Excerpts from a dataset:
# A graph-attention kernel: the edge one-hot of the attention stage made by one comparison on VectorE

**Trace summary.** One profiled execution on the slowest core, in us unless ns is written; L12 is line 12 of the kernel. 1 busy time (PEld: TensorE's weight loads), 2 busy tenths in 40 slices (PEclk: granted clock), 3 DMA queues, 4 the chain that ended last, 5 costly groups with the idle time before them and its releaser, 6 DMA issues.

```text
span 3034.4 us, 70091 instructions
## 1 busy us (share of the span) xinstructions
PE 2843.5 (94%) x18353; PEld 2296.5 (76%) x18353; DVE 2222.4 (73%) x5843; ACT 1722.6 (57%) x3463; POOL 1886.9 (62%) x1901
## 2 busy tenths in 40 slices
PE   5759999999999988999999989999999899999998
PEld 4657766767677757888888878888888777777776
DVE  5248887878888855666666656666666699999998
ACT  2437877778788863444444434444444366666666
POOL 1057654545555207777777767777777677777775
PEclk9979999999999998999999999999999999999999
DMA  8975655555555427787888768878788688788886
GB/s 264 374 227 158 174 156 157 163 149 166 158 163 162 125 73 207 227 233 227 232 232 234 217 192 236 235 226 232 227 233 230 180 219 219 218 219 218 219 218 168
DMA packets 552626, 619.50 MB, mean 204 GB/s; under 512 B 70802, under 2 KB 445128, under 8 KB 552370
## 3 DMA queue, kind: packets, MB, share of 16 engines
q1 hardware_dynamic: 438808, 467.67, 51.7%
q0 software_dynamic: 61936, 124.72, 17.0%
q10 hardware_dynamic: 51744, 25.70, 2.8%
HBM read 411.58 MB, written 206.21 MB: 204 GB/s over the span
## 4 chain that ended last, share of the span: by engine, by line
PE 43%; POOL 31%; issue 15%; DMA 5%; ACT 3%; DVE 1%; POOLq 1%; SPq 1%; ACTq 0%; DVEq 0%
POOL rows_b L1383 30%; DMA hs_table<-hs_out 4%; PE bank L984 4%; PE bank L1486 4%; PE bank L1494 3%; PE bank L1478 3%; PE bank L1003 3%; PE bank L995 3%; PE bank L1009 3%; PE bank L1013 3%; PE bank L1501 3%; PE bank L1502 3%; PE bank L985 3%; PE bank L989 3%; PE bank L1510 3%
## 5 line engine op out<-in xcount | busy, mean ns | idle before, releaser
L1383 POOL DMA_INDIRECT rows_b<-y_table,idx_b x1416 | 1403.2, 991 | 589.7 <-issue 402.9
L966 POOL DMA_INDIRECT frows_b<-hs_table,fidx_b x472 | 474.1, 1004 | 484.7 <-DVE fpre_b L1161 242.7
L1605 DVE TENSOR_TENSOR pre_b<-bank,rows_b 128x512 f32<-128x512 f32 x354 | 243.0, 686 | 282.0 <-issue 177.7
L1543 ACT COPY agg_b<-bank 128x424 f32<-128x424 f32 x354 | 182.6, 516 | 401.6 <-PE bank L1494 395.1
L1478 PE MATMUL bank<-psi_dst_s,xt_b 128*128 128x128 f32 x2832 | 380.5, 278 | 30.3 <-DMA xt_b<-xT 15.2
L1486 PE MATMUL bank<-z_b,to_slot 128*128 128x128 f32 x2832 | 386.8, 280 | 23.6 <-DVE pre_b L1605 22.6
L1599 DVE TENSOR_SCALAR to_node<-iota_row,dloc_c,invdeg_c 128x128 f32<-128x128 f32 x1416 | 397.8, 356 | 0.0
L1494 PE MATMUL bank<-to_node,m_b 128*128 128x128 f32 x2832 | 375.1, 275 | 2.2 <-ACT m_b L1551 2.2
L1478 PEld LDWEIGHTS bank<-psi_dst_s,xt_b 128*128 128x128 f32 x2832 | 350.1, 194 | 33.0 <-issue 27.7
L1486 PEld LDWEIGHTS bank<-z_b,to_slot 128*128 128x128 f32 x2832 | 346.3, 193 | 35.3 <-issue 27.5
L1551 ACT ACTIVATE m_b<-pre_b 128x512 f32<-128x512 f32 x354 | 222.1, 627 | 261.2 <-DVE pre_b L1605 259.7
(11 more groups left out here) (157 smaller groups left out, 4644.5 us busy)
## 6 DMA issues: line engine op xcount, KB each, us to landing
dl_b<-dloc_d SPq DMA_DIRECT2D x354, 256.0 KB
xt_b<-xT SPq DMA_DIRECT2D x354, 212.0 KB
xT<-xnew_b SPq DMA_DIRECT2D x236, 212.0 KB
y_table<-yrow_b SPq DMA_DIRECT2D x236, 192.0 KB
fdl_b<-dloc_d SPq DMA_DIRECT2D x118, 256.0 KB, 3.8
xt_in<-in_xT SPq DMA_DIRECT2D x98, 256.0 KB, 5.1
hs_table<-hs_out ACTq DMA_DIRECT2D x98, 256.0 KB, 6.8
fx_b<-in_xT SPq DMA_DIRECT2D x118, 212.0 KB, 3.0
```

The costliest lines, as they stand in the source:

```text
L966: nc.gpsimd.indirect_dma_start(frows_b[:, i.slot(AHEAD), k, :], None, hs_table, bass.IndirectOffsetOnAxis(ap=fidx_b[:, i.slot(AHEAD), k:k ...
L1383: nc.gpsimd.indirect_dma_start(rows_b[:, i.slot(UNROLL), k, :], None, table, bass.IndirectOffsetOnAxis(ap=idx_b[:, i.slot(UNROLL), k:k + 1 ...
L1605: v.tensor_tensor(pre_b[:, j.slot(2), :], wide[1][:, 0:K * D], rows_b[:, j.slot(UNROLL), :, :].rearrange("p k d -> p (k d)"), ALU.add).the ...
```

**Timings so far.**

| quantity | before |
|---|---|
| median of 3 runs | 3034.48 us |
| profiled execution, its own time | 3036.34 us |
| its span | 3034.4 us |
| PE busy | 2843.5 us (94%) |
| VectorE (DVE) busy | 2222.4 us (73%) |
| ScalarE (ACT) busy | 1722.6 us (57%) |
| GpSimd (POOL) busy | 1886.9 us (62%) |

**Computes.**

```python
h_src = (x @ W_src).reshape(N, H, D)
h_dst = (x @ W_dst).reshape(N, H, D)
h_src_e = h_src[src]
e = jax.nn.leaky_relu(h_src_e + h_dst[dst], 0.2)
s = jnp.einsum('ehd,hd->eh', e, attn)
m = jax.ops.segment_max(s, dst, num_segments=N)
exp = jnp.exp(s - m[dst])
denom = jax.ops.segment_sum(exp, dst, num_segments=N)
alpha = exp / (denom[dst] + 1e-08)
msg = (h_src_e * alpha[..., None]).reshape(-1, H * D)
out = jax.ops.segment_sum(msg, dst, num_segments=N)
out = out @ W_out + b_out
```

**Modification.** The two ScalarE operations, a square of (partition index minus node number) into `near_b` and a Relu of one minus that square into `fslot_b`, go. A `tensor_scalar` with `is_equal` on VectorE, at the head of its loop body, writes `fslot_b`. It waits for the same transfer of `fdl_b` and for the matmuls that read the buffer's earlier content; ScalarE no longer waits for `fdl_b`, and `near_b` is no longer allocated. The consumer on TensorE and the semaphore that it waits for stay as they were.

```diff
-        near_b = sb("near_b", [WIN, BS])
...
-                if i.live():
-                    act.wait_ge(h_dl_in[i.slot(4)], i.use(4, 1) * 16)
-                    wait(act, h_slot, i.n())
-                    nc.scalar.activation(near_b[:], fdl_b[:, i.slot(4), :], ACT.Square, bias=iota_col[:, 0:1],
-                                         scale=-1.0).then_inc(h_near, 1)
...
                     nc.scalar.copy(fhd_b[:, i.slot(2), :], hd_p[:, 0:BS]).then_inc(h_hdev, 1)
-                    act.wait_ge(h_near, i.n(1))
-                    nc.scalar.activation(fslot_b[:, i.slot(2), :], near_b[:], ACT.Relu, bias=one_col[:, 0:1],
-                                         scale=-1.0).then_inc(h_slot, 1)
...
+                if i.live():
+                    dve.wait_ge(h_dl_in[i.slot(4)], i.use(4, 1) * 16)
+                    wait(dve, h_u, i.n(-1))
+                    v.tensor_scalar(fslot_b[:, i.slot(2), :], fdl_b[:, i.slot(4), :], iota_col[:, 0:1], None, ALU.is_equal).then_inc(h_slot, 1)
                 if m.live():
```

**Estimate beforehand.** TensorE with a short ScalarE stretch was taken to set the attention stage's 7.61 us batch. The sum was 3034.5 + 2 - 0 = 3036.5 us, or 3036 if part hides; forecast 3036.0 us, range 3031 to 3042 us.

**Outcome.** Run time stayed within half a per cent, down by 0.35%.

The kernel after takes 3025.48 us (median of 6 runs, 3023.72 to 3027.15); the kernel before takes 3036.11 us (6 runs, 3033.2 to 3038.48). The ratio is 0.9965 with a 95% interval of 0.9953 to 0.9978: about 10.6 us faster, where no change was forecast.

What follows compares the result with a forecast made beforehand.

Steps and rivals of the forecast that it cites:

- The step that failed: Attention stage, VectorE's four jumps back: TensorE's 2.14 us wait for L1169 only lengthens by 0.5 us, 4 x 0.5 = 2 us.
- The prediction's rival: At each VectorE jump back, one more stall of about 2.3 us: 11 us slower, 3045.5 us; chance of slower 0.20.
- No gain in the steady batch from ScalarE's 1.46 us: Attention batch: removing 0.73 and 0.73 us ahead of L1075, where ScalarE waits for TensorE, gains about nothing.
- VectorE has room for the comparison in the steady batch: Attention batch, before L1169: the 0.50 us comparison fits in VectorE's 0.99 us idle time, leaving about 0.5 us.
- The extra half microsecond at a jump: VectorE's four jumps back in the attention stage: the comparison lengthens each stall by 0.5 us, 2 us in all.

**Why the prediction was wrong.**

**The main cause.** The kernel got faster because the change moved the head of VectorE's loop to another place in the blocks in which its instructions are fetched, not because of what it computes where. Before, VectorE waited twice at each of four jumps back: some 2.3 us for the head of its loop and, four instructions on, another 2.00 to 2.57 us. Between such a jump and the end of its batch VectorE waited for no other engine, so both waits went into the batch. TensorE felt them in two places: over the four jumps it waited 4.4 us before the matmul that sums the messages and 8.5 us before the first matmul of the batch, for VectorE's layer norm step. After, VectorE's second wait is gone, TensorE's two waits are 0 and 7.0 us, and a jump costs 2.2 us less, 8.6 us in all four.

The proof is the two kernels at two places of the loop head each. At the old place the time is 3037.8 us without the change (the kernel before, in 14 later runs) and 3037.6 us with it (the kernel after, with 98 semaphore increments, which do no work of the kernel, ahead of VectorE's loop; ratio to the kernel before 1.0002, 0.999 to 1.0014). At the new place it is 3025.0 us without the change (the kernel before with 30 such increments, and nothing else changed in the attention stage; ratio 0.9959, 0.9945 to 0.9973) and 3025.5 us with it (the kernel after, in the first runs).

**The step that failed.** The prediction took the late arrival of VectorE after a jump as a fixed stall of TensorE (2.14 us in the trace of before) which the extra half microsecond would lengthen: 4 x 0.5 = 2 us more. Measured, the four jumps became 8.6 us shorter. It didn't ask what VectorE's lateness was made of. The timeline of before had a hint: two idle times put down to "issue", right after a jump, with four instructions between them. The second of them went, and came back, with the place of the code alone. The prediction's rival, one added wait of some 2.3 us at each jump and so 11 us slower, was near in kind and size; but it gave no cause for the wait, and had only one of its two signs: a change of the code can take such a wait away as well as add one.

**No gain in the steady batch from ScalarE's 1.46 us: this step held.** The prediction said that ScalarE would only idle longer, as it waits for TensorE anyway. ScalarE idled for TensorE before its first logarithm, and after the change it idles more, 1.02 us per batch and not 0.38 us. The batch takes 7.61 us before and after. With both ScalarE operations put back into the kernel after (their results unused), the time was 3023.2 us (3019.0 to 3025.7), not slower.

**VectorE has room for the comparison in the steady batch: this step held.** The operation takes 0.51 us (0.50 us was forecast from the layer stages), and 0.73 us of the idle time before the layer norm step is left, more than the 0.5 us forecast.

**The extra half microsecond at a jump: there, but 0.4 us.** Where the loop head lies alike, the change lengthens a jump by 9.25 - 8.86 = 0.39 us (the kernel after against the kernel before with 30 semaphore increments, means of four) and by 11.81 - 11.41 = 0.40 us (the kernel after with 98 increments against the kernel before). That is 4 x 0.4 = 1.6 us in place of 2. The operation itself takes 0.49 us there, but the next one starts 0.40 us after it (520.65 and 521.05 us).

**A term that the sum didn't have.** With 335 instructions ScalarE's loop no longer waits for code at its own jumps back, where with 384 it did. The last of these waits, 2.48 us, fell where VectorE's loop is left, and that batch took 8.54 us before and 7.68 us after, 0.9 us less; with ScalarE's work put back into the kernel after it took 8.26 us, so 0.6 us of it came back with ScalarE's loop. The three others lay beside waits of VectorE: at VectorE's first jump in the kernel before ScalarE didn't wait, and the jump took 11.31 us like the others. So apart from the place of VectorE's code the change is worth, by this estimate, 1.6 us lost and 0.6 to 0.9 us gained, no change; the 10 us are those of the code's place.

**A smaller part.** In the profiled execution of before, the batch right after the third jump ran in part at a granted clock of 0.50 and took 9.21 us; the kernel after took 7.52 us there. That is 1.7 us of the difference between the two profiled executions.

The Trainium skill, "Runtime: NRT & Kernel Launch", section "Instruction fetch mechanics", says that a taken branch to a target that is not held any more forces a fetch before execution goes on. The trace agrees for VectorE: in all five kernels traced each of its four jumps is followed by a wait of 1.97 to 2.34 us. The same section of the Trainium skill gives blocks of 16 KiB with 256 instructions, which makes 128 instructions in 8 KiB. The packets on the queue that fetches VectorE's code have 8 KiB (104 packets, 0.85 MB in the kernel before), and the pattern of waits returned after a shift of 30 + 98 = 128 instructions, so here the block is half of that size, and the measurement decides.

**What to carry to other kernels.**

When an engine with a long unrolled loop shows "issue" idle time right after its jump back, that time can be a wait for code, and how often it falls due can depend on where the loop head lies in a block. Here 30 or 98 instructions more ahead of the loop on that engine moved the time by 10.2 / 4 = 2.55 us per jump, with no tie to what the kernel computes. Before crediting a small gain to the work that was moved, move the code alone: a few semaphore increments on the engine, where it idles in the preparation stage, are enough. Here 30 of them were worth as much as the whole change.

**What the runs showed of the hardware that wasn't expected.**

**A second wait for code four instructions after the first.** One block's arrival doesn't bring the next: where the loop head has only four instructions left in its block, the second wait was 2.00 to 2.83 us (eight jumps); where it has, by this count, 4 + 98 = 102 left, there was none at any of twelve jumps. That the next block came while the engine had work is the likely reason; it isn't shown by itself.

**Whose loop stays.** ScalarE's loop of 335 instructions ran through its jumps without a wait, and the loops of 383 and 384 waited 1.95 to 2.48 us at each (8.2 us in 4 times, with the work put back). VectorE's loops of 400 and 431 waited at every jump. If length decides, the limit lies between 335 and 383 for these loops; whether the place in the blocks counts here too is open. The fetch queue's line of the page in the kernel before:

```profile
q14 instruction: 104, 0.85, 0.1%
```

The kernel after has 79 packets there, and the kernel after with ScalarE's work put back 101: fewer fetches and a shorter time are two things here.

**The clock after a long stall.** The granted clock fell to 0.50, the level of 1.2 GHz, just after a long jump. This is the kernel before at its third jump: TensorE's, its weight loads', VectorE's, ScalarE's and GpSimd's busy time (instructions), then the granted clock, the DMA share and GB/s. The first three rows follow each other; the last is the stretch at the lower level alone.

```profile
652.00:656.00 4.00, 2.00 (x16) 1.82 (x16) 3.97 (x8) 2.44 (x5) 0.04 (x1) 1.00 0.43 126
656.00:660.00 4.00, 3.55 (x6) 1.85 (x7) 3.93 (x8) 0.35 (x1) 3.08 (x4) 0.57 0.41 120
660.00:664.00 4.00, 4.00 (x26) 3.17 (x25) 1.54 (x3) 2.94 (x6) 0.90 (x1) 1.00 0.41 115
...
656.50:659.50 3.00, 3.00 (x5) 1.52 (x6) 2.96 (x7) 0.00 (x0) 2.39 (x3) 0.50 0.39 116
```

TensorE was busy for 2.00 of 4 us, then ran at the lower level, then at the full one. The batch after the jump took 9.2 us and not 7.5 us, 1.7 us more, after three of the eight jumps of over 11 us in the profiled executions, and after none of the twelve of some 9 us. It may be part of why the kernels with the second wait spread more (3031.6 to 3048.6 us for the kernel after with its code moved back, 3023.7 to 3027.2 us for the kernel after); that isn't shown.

* Problem:
Looking at the records, report the number of lines that hold the string "scale", with no other text.

* Exercise output:
2